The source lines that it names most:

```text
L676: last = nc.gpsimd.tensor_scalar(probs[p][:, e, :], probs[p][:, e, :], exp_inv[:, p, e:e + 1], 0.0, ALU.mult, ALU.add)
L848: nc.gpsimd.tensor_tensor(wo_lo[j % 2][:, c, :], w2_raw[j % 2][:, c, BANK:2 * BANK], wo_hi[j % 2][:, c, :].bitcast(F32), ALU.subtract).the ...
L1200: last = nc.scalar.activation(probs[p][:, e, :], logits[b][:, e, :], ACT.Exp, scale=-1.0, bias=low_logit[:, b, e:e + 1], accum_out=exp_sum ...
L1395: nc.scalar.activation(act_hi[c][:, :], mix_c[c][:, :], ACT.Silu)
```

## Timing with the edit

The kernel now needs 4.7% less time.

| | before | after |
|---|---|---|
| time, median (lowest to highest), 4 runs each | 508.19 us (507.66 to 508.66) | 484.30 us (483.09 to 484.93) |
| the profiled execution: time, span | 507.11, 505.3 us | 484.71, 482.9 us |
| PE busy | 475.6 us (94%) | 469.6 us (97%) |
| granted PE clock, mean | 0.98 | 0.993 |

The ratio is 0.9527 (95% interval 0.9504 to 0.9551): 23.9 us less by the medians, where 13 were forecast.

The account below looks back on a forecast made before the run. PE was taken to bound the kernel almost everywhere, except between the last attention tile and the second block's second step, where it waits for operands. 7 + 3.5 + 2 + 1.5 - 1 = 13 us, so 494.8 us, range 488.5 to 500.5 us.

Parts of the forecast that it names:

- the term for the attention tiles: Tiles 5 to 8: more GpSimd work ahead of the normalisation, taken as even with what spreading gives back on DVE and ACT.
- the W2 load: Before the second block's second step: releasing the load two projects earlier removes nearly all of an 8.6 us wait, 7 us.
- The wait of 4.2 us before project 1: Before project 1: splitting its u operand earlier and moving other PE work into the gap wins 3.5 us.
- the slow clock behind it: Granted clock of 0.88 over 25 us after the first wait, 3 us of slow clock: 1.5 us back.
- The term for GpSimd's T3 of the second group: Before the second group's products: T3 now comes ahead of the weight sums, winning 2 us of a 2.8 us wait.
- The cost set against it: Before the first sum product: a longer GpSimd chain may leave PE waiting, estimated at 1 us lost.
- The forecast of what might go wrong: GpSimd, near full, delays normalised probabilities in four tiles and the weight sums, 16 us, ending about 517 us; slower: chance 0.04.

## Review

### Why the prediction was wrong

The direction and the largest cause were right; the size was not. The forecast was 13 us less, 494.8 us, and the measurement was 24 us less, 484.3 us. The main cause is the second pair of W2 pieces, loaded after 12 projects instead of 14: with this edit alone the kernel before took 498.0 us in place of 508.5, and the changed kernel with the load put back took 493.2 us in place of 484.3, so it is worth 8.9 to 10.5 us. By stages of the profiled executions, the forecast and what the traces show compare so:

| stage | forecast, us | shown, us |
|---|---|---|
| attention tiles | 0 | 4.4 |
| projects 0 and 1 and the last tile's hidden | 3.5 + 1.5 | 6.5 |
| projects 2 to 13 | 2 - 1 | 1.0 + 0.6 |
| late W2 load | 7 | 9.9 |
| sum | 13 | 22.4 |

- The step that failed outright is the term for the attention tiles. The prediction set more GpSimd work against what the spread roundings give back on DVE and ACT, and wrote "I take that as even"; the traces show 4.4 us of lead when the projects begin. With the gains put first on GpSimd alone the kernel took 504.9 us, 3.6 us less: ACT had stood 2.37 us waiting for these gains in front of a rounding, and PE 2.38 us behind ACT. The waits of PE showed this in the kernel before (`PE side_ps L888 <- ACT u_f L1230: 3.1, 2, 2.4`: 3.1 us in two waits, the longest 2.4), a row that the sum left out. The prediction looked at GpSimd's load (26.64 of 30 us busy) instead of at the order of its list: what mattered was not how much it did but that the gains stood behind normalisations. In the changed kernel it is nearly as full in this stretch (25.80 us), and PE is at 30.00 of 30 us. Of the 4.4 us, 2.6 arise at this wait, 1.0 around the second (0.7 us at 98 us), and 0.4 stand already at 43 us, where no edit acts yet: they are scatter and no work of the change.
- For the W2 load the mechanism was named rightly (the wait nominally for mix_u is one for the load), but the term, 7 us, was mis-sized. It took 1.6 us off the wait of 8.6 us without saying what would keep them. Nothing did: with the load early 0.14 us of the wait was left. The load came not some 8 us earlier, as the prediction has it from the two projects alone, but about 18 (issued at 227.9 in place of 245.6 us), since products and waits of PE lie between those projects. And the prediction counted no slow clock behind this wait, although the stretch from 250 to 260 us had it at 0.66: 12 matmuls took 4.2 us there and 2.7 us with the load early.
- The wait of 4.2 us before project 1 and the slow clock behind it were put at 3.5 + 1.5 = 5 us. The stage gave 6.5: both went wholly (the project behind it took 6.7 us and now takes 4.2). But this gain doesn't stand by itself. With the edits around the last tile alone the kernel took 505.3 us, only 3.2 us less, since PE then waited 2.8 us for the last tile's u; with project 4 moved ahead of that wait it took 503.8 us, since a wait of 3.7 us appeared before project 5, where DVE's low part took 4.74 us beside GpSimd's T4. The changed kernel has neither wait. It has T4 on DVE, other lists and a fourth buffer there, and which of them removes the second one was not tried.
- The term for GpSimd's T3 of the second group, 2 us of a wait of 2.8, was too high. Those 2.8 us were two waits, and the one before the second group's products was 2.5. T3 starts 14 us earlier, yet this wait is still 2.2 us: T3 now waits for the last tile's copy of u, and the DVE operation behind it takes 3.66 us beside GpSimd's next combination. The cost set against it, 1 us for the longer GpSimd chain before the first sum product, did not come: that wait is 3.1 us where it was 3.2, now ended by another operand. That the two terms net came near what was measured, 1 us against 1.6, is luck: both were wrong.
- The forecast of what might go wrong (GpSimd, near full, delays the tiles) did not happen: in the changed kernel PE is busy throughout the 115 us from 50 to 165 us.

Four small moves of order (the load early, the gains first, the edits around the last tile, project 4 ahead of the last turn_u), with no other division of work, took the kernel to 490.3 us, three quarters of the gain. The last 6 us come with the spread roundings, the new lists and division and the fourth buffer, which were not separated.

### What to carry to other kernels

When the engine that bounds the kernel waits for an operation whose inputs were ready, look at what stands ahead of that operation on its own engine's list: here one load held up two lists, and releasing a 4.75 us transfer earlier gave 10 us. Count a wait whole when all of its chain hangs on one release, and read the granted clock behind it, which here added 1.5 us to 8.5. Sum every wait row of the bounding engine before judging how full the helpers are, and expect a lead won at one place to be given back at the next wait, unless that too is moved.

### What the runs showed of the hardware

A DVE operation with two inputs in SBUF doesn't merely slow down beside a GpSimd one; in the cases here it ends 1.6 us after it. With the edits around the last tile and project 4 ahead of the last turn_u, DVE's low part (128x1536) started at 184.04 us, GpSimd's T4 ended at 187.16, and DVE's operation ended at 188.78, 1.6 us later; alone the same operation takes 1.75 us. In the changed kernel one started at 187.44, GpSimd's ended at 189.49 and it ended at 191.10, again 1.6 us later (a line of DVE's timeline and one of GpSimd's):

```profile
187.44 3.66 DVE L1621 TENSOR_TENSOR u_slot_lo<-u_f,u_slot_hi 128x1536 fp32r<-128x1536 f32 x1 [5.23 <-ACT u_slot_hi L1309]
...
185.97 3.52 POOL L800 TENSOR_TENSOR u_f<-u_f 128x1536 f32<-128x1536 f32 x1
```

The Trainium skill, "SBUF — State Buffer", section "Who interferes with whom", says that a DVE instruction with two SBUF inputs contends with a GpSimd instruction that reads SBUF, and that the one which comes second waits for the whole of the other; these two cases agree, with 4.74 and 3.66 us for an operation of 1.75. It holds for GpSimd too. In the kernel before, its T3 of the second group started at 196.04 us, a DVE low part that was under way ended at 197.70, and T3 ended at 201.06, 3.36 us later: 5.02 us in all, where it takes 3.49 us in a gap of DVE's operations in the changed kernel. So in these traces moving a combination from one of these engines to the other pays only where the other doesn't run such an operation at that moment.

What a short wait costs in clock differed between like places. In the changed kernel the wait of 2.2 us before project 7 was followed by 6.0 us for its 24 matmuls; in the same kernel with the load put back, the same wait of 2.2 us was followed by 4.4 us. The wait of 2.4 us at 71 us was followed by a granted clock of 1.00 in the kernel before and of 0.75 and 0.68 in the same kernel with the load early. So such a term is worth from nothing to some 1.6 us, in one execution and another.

-- Exercise instructions --
Each line above that holds the string "such" should be copied and shown.

-- Exercise response --
The Trainium skill, "SBUF — State Buffer", section "Who interferes with whom", says that a DVE instruction with two SBUF inputs contends with a GpSimd instruction that reads SBUF, and that the one which comes second waits for the whole of the other; these two cases agree, with 4.74 and 3.66 us for an operation of 1.75. It holds for GpSimd too. In the kernel before, its T3 of the second group started at 196.04 us, a DVE low part that was under way ended at 197.70, and T3 ended at 201.06, 3.36 us later: 5.02 us in all, where it takes 3.49 us in a gap of DVE's operations in the changed kernel. So in these traces moving a combination from one of these engines to the other pays only where the other doesn't run such an operation at that moment.
What a short wait costs in clock differed between like places. In the changed kernel the wait of 2.2 us before project 7 was followed by 6.0 us for its 24 matmuls; in the same kernel with the load put back, the same wait of 2.2 us was followed by 4.4 us. The wait of 2.4 us at 71 us was followed by a granted clock of 1.00 in the kernel before and of 0.75 and 0.68 in the same kernel with the load early. So such a term is worth from nothing to some 1.6 us, in one execution and another.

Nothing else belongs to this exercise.